Federconsumatori: preoccupazione sul fronte prezzi

Federconsumatori sottolinea la “preoccupazione sul fronte dei prezzi” destata dalle parole del presidente dell’Istat. L’allarme riguarda soprattutto le famiglie meno abbienti, per cui l’impatto di un’inflazione elevata sta riportando conseguenze drammatiche.

Gli aggravi già stimati dall’Osservatorio Federconsumatori sono di 2355 euro l’anno a famiglia. Davanti ad aumenti così forti, l’associazione considera «ancora poco incisivo il taglio di 0,25 centesimi di euro al litro fino al 30 aprile, che determinerà in termini diretti un risparmio di circa 25 euro ad automobilista».

«Appare poco lungimirante e rientra ancora nell’ottica dell’adozione di misure spot la scelta di limitare ad appena un mese l’applicazione di tale sconto, quando invece gli automobilisti stanno facendo i conti con gli aumenti dei prezzi da almeno ottobre 2021, data in cui abbiamo inviato la prima segnalazione in merito all’Antitrust», dice Michele Carrus, presidente di Federconsumatori.
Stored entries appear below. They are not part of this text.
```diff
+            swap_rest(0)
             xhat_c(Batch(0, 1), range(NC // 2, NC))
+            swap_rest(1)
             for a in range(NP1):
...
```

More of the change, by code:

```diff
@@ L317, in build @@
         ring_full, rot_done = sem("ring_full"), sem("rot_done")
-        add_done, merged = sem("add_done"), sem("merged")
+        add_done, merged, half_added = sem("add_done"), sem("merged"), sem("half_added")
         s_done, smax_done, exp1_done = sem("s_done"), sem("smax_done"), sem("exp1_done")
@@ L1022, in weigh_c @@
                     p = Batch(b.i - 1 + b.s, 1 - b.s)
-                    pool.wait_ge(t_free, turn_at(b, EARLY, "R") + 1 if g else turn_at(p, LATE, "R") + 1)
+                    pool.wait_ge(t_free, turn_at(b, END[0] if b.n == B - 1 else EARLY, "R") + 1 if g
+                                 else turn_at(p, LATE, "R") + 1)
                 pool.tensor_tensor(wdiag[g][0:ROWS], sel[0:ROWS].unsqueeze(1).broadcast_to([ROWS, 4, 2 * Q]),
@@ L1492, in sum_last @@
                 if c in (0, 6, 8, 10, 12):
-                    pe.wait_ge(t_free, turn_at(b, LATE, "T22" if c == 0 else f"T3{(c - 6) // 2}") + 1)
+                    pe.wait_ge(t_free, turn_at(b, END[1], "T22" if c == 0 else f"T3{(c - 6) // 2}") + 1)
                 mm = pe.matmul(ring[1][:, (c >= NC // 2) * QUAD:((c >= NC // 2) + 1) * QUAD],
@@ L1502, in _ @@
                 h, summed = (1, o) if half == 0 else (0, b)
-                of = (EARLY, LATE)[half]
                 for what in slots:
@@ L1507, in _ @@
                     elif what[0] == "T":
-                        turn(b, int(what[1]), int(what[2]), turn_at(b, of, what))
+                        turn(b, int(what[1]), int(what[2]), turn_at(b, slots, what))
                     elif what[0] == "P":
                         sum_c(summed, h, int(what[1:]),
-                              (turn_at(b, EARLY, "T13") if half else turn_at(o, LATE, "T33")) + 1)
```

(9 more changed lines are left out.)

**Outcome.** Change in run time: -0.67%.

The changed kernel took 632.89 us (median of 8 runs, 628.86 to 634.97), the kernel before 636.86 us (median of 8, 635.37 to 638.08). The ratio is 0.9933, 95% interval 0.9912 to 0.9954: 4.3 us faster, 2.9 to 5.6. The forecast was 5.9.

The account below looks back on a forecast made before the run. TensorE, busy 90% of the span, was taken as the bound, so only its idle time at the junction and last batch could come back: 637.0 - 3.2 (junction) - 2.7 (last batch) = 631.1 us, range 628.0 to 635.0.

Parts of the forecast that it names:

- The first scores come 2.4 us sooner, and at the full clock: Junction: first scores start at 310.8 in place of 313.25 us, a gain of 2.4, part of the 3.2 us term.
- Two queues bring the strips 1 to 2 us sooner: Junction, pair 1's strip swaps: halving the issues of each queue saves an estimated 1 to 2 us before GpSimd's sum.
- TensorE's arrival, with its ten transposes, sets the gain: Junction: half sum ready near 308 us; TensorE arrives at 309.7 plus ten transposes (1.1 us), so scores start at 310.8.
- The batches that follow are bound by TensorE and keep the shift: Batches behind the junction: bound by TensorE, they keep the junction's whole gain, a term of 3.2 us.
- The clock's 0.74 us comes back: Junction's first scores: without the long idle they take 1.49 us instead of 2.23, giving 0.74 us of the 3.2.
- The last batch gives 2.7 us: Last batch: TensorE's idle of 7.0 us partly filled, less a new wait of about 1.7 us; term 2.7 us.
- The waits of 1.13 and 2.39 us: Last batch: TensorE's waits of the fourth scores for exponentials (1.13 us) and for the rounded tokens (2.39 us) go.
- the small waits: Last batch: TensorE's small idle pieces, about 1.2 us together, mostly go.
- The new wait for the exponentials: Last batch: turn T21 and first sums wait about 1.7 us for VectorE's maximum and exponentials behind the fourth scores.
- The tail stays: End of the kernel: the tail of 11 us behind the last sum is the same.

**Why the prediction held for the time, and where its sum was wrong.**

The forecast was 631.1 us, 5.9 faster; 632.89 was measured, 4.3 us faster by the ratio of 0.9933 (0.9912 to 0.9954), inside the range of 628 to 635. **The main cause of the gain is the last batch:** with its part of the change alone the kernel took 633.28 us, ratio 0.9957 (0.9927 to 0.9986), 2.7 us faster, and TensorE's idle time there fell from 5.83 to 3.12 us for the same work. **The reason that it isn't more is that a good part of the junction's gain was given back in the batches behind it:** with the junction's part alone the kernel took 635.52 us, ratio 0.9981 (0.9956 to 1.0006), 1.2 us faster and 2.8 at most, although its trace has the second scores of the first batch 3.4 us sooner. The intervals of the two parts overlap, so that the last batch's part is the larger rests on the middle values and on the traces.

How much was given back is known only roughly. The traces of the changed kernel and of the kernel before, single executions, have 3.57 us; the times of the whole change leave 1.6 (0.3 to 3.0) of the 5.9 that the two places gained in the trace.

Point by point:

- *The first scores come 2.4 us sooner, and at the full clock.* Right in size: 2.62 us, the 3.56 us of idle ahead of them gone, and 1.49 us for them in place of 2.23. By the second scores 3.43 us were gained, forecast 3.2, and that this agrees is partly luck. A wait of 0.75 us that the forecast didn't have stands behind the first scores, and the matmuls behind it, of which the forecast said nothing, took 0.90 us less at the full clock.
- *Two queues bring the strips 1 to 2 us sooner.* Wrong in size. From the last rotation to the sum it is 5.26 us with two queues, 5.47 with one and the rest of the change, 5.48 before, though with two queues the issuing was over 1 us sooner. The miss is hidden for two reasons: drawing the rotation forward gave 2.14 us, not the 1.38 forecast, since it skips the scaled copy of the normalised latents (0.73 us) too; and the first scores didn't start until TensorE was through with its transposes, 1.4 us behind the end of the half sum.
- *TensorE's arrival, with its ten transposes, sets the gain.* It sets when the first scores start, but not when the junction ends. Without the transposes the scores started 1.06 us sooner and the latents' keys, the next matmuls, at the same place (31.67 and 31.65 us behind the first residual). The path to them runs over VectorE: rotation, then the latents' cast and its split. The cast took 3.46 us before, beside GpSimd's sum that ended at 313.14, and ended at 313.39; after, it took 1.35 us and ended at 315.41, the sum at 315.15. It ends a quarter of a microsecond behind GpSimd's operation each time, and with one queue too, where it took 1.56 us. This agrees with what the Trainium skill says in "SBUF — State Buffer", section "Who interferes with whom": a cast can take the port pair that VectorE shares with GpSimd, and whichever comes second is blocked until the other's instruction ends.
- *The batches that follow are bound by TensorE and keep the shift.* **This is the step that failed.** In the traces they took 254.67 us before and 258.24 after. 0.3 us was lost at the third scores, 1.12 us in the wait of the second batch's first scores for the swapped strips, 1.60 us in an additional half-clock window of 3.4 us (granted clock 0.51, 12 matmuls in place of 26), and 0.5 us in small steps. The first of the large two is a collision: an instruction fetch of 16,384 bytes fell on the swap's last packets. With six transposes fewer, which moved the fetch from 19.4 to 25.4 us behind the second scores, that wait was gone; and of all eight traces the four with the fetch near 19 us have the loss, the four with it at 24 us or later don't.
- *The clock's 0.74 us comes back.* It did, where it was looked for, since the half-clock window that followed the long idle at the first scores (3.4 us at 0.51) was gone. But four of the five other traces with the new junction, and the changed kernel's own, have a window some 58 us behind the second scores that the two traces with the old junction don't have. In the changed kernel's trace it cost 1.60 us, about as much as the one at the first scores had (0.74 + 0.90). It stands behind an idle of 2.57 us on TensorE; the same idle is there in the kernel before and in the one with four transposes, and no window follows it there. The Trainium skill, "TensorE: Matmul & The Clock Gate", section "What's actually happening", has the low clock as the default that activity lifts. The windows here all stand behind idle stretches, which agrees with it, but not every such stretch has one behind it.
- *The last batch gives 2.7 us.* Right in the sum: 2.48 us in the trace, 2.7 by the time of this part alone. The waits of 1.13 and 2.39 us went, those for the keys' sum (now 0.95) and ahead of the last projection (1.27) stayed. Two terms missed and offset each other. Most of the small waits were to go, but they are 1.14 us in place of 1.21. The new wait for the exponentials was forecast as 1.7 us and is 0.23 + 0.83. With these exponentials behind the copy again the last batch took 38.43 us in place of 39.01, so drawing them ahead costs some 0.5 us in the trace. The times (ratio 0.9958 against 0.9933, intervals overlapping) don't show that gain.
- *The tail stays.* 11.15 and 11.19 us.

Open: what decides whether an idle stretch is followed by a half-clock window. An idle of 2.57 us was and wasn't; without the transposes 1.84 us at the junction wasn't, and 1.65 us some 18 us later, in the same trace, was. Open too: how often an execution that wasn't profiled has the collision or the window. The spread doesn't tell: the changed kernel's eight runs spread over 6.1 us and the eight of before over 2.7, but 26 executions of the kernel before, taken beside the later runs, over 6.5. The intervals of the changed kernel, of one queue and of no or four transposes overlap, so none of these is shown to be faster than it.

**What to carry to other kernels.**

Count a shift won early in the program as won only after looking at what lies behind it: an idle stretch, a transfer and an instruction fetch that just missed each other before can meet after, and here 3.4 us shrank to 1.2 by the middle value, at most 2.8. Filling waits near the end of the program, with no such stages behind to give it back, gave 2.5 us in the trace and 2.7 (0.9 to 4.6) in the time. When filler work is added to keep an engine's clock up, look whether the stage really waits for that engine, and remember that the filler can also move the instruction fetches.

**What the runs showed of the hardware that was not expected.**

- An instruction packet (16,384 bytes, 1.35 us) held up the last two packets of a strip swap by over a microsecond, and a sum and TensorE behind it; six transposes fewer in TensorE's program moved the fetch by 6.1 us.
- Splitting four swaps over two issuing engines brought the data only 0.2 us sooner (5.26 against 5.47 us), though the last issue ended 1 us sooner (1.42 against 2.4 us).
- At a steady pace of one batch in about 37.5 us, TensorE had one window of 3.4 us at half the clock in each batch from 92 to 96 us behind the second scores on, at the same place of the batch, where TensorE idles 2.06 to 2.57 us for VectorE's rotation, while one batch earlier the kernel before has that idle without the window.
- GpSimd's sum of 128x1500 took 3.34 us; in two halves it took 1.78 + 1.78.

Per Federconsumatori «è necessario mettere in atto maggiori sforzi per contrastare le speculazioni a cui stiamo assistendo: in tal senso è necessario convocare un tavolo sull’andamento dei prezzi con le Associazioni dei Consumatori, che da tempo denunciano abusi e dinamiche speculative e rivendicano misure strutturali e di ampio respiro per contrastarli». Bene il rafforzamento di competenze e poteri di Mister Prezzi, mentre sarebbe anche utile, aggiunge l’associazione, l’attivazione presso le prefetture di comitati di monitoraggio sui prezzi, per monitorarne l’andamento e contrastare fenomeni speculativi lavorando in sinergia con Mr Prezzi.